Several other things M. Borassaw set me right in, as to the falls of the Niagara. Particularly it has been said, that the cataract makes such a prodigious noise, that people cannot hear each other speak at some miles distances; whereas he affirms, that you may converse together close by it. I have also heard it positively asserted, that the shoot of the river, when it comes to the precipice, was with such force, that men and horse might march under the body of the river without being whet; this also he utterly denies, and says, the water falls in a manner right down.

What he observed farther to me was, that the mist or shower which the falls make, is so extraordinary, as to be seen at five leagues distance, and rises as high as the common clouds. In this brume or cloud, when the sun shines, you have always a glorious rainbow.
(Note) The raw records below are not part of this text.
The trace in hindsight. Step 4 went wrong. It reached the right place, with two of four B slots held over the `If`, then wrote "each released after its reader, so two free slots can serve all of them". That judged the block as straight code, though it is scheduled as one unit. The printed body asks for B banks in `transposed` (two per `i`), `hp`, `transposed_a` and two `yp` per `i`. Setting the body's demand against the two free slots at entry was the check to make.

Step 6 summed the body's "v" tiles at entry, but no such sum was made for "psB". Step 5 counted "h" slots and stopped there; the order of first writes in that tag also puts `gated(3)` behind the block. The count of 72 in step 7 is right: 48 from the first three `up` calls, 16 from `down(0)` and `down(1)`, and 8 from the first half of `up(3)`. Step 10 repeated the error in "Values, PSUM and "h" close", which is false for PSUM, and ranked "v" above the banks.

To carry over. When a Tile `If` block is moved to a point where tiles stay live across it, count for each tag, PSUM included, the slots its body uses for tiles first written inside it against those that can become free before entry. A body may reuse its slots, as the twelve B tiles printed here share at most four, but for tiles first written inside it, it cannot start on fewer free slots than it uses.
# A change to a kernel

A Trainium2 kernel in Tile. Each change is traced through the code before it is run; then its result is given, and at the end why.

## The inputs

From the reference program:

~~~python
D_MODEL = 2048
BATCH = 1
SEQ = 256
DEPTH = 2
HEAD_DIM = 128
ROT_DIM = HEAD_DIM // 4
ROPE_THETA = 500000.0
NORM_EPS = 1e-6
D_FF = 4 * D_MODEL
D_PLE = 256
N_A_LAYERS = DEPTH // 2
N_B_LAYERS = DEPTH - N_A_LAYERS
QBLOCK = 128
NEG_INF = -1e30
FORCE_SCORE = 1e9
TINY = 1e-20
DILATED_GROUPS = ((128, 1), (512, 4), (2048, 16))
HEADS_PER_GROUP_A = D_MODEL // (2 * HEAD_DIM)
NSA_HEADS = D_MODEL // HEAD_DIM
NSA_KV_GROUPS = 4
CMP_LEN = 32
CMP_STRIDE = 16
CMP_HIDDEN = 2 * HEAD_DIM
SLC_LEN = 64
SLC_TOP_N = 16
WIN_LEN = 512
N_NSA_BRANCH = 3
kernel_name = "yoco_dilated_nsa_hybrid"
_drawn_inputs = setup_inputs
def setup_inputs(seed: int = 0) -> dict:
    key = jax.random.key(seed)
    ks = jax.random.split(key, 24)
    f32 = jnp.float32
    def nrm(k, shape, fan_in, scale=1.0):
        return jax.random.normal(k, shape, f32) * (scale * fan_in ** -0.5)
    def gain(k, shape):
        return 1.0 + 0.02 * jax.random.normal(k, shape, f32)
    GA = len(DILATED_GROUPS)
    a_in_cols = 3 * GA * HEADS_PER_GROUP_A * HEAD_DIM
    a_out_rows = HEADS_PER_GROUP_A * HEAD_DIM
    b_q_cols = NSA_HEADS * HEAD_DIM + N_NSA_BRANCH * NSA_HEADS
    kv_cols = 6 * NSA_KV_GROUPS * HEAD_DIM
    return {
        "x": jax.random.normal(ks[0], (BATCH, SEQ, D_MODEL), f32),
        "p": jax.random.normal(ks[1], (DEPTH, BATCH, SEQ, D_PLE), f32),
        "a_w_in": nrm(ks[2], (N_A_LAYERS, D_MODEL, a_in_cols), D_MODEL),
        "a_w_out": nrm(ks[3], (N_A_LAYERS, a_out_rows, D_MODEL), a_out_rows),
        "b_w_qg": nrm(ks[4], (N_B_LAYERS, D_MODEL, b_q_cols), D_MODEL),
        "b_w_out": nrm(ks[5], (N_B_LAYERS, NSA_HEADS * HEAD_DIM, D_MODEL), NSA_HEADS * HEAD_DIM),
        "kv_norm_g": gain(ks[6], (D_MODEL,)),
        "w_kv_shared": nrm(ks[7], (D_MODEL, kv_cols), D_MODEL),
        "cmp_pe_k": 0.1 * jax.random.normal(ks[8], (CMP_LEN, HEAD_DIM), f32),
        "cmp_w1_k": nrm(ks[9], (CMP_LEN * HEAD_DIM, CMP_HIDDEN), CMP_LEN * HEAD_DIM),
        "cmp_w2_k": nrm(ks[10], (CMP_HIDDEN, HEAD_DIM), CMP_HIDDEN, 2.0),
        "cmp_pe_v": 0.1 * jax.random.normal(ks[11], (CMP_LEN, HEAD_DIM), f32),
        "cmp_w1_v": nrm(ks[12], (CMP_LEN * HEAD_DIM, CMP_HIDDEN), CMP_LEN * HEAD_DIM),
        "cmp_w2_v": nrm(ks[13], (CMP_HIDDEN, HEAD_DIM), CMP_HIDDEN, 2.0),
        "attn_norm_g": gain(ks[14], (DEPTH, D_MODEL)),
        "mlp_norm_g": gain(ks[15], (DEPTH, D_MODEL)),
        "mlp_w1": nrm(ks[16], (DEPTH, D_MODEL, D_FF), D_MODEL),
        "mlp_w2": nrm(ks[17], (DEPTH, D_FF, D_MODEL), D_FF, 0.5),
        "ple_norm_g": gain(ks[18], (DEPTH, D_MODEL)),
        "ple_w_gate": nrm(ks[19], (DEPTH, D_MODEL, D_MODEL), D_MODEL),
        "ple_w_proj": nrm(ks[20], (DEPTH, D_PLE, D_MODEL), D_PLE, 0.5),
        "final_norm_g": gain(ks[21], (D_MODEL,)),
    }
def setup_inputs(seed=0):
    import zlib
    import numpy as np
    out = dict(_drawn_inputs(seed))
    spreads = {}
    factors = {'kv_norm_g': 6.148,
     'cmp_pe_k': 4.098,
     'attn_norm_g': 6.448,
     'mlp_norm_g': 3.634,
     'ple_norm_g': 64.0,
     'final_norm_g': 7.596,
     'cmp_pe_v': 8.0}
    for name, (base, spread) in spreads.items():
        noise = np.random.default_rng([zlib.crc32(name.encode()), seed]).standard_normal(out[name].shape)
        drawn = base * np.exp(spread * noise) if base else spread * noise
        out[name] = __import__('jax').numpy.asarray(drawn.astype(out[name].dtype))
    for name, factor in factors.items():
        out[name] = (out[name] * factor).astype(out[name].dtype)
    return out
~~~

That the river itself, which is there called the river Niagara, is much narrower at the falls than either above or below; and that from below there is no coming nearer the falls by water than about six English miles, the torrent is so rapid, and having such terrible whirlpools.

He confirms Father Hennepin's and Mr. Kelug's account of the large trouts of those lakes, and solemnly affirmed there was one taken lately, that weighed 861b. which I am the rather inclined to believe, on the general rule, that fish are according to the waters. To confirm which, a very worthy minister affirmed, that he saw a pike taken in Canada river, and carried on a pole between two men, that measured five feet ten inches in length, and pro, portionably thick,

I myself saw a cataract, three leagues above Albany, in the prowince of New York, on Schenectada river, called the Cohoes, which they count much of there, and yet it is not above 40 or 50 feet perpendicular. From these falls also there rises a misty cloud, which descends like small rain, which, when the sun shines gives a handsome small rainbow, that moves as you move, according to the angle of vision. The river at the Cohoes is 40 or 50 rods broad, but then it is very shallow water, for in a dry season the whole river runs in a channel of not more than 15 feet wide.

In my journey to Albany, 20 miles to the eastward of Hudson's river, near the middle of a long rising hill, I met with a brisk noisy brook, sufficient to serve a water-mill; and having observed nothing of it at the beginning of the hill, I turned about, and followed the coarse of the brook, till at length I found it come to an end, being absorbed, and sinking into the ground, thence either passing through subterraneous passages, or soaked up by the sand; and though it be common in other parts of the world for brooks and even rivers thus to be lost, yet this is the first of the sort I have heard of, or met with, in this country.

The Fall of Fyers.

[Phil. Trans. 1722.

THE fall of Fyers, is a vast cataract, in a darksome glen of a stupendous depth; the water darts far beneath the top through a narrow gap between two rocks, then precipitates above forty feet lower into the bottom of the chasm, and the foam, like a great cloud of smoke, rises and fills the air. The sides of this glen are vast precipices mixed with trees over-hanging the water, through which, after a short space, the waters discharge themselves into the lake.

About half a mile south of the first fall is another passing through a narrow chasm, whose sides it has undermined for a considerable way over the gap is a true Alpine bridge of the bodies of trees covered with sods, from whose middle is an aweful view of the water roaring beneath.

At the fall of Foher the road quits the side of the lake, and is carried for some space through a small vale on the side of the river Fyers, where is a mixture of small plains of corn and rocky hills.